Ein Gott, dem man vertrauen kann
Brasilien ist von der Corona-Pandemie besonders stark betroffen und als Risikogebiet eingestuft. Das Leben hier ist zurzeit eine große Herausforderung. Wie gut, wenn man
weiß, dass Gott und nicht ein Virus das letzte Wort über unser Leben hat! In Psalm 139,16 steht: „Als ich gerade erst entstand, hast du mich schon gesehen. Alle Tage meines Lebens hast du in dein Buch geschrieben – noch bevor einer von ihnen begann!“
Plötzlich selbst betroffen
Diese Worte habe ich in den letzten Wochen immer wieder Bekannten und Freunden zugesprochen, wenn sie Todesfälle, die durch das Covid-19-Virus verursacht wurden, zu verkraften hatten. Und dann war ich plötzlich selbst betroffen: Mit Husten und Lungenschmerzen fing es an. Dann wurde das Atmen schwer, die Stimme war weg. Ich hatte große Angst, dass ich ins Krankenhaus muss, da viele Patienten, die hier in Kliniken künstlich beatmet werden, sterben.

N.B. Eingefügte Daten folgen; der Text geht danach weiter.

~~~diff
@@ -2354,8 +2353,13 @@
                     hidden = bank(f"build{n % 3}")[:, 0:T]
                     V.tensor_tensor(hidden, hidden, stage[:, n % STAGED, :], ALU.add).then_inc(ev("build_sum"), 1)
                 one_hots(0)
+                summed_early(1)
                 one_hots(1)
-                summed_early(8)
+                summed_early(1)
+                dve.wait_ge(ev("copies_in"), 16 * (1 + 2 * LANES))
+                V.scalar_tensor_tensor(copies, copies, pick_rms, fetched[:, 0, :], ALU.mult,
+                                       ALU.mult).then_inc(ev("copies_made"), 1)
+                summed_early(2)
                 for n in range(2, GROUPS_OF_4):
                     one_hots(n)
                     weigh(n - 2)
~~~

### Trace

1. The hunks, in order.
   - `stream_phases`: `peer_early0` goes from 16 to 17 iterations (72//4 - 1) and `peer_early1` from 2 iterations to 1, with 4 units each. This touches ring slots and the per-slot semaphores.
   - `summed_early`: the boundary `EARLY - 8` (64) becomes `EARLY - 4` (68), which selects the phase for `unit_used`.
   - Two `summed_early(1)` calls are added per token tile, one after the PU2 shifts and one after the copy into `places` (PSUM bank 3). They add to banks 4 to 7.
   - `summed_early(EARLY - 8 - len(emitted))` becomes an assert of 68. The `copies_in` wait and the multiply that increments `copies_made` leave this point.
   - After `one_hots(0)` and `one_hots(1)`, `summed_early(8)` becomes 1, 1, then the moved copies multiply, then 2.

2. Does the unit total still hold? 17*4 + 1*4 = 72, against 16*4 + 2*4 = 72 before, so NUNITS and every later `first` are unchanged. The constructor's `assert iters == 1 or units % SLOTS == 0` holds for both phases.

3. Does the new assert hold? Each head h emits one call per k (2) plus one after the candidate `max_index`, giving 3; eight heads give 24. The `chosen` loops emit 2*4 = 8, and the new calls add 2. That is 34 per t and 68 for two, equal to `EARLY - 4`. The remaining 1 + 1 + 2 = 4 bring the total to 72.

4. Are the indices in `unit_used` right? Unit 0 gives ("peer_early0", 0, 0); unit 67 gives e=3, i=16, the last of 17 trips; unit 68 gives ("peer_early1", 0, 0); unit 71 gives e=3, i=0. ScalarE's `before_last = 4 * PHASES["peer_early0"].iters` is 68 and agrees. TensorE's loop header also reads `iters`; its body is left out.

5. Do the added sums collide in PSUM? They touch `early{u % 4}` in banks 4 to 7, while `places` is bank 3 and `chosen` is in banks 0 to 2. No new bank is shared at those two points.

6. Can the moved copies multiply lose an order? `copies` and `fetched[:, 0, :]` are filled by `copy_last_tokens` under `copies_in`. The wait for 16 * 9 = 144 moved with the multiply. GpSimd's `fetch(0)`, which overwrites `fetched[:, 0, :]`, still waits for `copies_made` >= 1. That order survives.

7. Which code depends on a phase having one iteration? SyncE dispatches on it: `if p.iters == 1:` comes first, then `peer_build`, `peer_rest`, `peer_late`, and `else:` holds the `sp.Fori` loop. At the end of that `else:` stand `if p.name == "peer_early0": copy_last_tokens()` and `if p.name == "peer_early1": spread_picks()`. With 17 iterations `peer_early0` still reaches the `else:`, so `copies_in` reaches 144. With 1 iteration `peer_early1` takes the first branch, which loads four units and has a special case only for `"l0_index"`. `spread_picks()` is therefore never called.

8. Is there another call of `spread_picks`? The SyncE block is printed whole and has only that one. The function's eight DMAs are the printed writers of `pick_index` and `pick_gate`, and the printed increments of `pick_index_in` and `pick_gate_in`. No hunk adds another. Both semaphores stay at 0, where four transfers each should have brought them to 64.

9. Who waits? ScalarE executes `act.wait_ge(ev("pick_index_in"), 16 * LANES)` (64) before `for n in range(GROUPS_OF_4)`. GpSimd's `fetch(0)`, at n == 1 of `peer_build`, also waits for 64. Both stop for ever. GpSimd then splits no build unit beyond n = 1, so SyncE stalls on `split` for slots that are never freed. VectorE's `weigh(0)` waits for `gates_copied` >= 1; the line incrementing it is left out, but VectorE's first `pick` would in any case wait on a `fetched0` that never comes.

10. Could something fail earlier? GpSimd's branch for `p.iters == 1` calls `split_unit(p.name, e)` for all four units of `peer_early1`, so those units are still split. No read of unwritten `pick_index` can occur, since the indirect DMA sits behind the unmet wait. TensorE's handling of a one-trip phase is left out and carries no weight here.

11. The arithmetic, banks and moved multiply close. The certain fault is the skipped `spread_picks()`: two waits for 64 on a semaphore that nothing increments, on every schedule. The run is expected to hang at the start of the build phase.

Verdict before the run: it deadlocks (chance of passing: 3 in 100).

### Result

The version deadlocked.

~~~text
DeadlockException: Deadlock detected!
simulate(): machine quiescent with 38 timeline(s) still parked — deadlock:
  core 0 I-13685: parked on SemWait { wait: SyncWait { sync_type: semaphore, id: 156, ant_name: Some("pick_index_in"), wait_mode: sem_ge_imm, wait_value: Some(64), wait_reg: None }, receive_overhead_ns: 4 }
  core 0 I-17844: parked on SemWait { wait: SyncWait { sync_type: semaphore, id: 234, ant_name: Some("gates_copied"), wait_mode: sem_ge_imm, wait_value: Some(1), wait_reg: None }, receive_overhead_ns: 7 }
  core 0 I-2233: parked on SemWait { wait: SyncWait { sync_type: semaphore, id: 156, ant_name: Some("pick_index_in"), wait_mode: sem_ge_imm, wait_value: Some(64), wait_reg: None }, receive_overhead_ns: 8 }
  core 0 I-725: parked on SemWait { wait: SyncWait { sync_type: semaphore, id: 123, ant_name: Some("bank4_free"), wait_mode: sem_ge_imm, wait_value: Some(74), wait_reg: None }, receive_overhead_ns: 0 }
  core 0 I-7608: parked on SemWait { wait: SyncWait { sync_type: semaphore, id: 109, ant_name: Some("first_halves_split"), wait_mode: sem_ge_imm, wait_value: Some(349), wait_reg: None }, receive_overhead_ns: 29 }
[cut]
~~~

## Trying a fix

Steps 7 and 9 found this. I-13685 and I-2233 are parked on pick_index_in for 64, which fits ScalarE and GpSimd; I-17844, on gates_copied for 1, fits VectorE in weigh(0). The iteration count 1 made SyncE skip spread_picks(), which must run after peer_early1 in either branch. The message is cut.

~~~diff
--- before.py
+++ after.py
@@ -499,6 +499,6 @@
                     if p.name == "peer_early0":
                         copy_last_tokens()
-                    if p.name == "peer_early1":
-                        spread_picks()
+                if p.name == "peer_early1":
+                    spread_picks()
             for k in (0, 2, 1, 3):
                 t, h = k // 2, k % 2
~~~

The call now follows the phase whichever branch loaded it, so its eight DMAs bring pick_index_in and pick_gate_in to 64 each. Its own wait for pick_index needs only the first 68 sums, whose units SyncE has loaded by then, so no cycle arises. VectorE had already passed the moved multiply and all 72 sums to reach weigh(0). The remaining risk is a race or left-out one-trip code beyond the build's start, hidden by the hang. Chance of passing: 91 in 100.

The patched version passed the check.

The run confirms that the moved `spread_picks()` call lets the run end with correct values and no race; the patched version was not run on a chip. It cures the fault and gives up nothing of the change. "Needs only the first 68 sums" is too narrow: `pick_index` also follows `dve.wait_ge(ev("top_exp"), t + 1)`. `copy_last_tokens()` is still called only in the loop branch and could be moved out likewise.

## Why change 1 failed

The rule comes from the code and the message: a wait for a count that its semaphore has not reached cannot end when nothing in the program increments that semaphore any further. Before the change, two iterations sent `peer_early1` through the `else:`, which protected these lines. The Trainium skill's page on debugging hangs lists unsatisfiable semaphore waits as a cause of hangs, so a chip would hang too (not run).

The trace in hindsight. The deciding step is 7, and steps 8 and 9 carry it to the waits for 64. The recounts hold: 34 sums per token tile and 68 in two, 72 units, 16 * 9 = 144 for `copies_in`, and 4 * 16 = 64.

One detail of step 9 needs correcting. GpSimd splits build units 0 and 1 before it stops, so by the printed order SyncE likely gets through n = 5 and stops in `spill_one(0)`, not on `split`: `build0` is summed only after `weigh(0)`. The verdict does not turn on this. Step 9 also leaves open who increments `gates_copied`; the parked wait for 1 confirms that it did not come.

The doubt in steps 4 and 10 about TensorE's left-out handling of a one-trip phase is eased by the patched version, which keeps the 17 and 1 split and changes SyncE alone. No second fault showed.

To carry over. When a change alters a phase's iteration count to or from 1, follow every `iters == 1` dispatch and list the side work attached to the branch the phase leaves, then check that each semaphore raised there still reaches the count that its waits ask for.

Immer wieder kam mir der Vers aus Psalm 139 in den Sinn. Ich hatte ihn für andere ausgewählt, nun gab er mir selbst in meiner Angst und Unsicherheit Trost und Sicherheit. Mir wurde bewusst: Egal, was kommt, Gott hat mein Leben in der Hand. Immer und unter allen Umständen, auch während der Pandemie. Das hat mich ermutigt, Gott ganz neu zu vertrauen.
Gott ändert sich nicht, auch nicht in der Pandemie
Unterstützt wurde ich von meinem christlichen Hausarzt, der rund um die Uhr für mich erreichbar war und mich mit Medikamenten gegen die Schmerzen versorgte. Er hat mich ermutigt, daran festzuhalten, dass ich auch ohne Krankenhausaufenthalt wieder gesund werden kann. Und tatsächlich, es geht mir langsam wieder besser.
Ich bin Gott von Herzen dankbar für seine Nähe während der akuten Krankheitstage und für den Trost, den er mir durch diesen Bibelvers geschenkt hat. Er ist ein Gott, dem man vertrauen kann und der sich nicht wegen einer Pandemie ändert. Alle Tage meines Lebens hat er in sein Buch geschrieben – noch bevor einer von ihnen begann!
Danke für Ihre Begleitung im Dienst auch im Jahr 2021.